What you will do - Your answer should be the exact lines of the data below from the one containing "(92 more changed lines are left out.)" through the one containing "the run time."; please include nothing else.

Entries supplied -
****************

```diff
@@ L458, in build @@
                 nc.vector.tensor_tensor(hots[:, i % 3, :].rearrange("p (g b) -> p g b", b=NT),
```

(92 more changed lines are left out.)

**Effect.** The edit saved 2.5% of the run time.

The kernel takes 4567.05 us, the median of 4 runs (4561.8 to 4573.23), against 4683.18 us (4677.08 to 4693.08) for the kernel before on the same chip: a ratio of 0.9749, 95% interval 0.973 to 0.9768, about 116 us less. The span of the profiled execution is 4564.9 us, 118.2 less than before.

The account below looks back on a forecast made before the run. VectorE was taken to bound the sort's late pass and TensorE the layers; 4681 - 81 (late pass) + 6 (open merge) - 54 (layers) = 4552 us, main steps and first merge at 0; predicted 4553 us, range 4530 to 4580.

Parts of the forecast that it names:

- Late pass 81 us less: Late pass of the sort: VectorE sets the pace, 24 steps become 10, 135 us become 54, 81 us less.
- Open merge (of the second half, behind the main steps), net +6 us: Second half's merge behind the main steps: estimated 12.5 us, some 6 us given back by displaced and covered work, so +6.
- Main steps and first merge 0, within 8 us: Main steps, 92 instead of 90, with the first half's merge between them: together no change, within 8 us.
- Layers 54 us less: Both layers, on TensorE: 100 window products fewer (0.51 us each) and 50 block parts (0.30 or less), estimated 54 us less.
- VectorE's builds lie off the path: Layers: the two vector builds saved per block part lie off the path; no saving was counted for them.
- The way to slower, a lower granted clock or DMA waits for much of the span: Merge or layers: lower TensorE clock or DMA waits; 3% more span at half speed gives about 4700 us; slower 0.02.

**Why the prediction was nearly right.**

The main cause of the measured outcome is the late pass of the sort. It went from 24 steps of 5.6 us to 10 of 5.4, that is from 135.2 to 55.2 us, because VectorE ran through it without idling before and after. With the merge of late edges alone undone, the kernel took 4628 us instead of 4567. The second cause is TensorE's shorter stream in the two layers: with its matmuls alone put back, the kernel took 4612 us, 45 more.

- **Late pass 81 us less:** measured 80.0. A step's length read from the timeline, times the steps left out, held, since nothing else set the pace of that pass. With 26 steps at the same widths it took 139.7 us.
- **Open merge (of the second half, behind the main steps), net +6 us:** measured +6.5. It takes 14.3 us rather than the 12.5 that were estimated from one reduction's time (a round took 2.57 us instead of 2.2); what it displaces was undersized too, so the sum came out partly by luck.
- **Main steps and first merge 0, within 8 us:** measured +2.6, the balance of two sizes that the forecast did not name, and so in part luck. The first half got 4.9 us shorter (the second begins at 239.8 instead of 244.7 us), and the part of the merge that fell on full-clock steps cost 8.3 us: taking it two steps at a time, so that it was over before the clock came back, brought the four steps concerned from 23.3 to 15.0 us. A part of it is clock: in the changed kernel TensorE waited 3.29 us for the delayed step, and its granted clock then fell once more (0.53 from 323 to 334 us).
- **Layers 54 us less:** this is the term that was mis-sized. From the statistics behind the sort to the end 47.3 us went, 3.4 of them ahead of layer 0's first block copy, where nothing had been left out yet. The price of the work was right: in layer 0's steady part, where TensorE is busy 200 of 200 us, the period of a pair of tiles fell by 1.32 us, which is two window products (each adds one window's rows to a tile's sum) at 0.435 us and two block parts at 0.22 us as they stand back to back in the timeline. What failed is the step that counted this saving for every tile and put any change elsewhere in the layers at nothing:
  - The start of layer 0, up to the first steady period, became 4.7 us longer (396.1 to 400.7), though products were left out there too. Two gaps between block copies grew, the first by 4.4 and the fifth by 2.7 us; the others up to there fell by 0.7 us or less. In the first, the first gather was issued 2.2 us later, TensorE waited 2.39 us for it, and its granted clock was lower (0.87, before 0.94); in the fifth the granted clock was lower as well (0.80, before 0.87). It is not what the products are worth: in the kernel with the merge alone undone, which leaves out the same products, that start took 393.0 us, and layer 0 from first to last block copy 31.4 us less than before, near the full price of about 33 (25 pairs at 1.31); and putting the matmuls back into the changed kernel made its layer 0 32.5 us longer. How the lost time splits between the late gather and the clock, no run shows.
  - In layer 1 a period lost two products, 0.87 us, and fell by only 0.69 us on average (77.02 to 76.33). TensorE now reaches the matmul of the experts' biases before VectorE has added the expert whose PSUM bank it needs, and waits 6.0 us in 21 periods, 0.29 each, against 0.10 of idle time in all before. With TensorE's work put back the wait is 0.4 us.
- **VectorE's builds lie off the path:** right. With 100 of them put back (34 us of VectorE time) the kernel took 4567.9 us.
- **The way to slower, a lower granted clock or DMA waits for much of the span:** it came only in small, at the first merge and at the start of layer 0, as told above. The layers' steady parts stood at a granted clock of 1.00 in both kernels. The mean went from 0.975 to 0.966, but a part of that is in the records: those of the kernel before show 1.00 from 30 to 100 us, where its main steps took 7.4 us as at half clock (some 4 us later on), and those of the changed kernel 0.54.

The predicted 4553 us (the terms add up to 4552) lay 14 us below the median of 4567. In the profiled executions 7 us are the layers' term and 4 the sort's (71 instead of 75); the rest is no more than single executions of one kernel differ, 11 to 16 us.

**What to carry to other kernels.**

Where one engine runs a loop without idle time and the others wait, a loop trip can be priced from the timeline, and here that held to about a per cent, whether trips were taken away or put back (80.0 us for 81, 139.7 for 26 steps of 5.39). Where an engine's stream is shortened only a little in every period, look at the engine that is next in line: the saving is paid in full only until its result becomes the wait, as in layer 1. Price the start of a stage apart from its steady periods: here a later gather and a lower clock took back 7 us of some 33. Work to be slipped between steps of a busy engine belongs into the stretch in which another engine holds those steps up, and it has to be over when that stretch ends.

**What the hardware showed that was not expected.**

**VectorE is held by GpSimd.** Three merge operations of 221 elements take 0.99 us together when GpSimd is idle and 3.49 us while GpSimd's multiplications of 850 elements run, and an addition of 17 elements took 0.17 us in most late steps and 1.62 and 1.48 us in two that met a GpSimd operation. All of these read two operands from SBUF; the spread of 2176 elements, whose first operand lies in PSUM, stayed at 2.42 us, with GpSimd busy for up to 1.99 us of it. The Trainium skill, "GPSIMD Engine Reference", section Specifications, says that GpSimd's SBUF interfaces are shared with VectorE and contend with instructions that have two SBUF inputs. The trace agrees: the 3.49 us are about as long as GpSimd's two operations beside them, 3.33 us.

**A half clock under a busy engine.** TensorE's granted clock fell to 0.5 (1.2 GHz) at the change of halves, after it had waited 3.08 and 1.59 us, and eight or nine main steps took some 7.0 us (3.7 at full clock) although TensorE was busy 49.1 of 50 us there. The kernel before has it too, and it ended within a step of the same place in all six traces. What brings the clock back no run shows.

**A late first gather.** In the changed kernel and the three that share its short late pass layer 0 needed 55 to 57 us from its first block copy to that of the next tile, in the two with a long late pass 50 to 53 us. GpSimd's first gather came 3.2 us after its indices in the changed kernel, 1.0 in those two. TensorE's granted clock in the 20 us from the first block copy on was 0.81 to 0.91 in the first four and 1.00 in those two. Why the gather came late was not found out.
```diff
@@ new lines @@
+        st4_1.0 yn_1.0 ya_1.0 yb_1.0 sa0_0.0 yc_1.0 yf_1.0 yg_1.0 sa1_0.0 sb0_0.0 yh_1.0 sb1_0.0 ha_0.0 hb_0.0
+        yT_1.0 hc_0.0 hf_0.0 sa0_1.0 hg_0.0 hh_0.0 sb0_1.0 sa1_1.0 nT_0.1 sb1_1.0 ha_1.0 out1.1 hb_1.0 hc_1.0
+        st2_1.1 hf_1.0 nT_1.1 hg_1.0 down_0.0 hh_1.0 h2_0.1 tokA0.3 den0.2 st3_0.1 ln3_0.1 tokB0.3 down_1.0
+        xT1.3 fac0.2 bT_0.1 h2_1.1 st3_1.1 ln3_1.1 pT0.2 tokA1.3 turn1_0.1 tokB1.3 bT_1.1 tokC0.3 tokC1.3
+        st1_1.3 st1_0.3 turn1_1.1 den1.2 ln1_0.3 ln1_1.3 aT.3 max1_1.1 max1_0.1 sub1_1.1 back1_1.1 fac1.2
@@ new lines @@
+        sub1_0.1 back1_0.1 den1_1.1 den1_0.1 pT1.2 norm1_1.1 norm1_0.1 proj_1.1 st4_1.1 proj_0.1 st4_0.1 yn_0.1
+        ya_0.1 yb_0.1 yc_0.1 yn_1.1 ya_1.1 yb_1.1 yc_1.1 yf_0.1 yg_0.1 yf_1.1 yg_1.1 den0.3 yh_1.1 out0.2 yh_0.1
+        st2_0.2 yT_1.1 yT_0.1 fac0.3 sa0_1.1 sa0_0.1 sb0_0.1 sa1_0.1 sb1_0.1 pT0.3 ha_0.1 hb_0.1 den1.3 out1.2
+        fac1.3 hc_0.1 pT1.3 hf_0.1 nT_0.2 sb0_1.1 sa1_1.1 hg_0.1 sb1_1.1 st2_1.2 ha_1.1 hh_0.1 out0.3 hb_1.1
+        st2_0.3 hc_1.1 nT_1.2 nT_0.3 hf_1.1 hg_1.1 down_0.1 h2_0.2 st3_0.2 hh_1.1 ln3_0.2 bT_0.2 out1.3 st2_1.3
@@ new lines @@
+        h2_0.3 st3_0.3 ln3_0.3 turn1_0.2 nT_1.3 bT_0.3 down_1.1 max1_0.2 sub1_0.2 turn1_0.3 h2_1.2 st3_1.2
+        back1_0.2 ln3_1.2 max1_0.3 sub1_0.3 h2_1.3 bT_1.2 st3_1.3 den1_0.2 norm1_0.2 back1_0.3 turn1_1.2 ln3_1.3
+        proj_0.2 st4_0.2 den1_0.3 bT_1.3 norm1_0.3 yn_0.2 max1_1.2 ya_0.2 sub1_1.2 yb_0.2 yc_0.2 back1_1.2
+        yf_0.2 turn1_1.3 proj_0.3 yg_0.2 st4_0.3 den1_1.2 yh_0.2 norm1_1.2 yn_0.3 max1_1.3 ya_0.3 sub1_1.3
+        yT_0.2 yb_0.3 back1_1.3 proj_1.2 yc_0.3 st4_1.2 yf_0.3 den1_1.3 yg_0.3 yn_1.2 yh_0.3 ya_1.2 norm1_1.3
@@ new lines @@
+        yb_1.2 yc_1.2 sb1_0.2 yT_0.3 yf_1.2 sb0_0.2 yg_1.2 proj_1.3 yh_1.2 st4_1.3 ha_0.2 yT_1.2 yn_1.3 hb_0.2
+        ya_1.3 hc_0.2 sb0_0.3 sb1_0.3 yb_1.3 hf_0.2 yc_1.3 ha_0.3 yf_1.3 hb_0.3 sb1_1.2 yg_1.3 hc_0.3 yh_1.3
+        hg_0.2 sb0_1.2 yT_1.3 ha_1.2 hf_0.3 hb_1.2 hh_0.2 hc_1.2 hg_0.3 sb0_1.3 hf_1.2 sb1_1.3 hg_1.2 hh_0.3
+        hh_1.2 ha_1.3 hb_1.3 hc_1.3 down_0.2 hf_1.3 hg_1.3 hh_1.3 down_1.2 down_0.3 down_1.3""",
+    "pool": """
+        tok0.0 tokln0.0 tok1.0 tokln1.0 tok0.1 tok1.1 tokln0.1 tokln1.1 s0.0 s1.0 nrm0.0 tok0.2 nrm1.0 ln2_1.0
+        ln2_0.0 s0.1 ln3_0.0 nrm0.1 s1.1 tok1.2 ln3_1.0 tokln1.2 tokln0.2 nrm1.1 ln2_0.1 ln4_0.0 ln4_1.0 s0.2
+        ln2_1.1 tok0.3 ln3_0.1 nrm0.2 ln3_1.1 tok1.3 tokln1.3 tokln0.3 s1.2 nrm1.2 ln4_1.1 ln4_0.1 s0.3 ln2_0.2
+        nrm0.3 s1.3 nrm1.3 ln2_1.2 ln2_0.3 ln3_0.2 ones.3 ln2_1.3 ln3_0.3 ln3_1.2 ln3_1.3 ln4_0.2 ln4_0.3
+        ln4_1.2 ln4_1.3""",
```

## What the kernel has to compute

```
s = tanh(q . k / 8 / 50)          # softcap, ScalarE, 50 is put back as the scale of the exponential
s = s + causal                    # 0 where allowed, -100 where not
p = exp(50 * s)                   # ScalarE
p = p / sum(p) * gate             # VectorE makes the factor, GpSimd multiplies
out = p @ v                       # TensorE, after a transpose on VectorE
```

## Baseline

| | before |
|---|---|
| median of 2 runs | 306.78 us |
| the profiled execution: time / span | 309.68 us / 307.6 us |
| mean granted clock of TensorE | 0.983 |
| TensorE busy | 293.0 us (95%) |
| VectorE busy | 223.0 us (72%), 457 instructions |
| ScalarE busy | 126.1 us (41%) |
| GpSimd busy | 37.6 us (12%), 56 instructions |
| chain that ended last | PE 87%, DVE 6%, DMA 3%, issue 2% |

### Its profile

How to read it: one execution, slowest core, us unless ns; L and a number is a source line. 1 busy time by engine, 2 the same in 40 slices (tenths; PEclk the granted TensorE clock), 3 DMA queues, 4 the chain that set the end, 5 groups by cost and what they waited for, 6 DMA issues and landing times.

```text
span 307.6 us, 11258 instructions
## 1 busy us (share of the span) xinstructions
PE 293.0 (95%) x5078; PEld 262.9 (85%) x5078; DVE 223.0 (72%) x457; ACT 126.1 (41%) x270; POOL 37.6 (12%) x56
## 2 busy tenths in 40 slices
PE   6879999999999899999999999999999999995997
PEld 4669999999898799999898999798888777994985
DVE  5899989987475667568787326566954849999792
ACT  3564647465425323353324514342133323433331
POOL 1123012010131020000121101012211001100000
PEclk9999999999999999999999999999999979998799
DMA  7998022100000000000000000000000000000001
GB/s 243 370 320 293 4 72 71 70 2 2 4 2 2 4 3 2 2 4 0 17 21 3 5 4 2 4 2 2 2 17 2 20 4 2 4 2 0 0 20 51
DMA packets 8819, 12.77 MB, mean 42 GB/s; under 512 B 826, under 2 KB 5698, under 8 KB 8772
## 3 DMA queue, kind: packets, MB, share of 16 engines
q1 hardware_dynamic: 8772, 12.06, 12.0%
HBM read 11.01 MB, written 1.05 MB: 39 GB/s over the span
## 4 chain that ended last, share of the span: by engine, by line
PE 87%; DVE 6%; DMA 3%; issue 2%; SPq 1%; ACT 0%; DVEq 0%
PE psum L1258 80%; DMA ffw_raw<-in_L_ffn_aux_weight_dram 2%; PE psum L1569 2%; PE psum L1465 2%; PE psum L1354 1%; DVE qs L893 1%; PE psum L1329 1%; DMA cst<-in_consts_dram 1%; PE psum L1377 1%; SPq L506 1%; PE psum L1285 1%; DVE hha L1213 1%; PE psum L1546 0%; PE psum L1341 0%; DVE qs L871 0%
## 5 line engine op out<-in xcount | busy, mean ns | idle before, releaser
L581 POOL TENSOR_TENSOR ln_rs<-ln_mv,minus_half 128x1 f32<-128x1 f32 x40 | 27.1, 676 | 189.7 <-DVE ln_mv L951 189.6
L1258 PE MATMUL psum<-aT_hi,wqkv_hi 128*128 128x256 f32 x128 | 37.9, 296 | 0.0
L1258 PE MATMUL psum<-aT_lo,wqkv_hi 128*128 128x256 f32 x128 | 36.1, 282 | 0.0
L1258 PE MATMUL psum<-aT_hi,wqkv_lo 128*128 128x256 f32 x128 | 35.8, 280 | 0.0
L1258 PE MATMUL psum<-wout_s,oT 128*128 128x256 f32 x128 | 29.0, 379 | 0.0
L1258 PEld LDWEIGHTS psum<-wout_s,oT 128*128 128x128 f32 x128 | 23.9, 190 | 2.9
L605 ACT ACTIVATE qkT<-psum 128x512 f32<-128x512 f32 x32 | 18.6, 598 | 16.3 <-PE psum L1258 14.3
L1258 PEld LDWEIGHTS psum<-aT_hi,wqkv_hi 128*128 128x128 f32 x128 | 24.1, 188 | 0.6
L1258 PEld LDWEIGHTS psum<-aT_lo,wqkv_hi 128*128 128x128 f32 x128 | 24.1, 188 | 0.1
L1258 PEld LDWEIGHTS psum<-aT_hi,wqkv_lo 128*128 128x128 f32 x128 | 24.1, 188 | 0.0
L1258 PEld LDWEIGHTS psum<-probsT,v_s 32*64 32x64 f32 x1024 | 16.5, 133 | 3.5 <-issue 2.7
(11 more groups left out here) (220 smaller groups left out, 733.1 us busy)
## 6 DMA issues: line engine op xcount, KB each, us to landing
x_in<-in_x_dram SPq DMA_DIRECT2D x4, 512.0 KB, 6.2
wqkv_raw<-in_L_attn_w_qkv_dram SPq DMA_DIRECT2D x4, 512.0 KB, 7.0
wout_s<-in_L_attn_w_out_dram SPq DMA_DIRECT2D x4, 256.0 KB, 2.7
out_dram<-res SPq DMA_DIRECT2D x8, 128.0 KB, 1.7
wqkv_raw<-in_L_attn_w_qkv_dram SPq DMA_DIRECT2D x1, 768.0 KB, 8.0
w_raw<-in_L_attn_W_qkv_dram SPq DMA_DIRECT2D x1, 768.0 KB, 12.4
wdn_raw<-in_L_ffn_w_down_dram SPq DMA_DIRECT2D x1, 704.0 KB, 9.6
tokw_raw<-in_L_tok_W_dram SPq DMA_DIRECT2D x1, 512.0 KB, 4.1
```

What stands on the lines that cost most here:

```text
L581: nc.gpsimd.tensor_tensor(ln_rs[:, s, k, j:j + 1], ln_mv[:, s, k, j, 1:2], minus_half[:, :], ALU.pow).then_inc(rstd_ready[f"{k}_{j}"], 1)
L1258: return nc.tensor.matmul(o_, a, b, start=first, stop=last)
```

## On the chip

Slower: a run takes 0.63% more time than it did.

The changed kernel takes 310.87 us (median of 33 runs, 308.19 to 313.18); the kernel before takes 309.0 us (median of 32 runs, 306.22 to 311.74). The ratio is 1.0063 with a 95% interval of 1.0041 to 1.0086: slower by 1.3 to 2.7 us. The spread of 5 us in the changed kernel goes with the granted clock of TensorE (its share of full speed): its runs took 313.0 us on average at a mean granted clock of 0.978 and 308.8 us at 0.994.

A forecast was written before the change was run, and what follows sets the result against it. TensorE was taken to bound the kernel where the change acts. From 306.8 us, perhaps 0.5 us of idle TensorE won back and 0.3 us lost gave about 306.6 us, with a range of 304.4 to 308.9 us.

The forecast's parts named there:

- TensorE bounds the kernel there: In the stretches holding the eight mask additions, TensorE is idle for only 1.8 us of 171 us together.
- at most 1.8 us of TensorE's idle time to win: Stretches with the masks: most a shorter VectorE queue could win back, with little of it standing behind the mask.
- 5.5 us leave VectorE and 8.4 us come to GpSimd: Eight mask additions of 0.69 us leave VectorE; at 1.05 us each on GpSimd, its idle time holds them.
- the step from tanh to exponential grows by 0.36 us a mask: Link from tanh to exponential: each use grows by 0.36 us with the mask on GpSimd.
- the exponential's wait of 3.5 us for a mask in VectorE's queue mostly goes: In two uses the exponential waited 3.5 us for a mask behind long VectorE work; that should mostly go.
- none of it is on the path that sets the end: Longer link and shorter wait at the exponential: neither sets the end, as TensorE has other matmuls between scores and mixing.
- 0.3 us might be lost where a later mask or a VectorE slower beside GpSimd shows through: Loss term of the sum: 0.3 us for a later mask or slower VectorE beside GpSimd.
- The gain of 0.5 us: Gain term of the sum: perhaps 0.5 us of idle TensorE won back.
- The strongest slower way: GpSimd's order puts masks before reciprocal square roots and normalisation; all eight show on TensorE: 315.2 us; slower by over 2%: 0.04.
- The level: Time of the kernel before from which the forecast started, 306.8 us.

****************

Reply to the exercise -
(92 more changed lines are left out.)

**Effect.** The edit saved 2.5% of the run time.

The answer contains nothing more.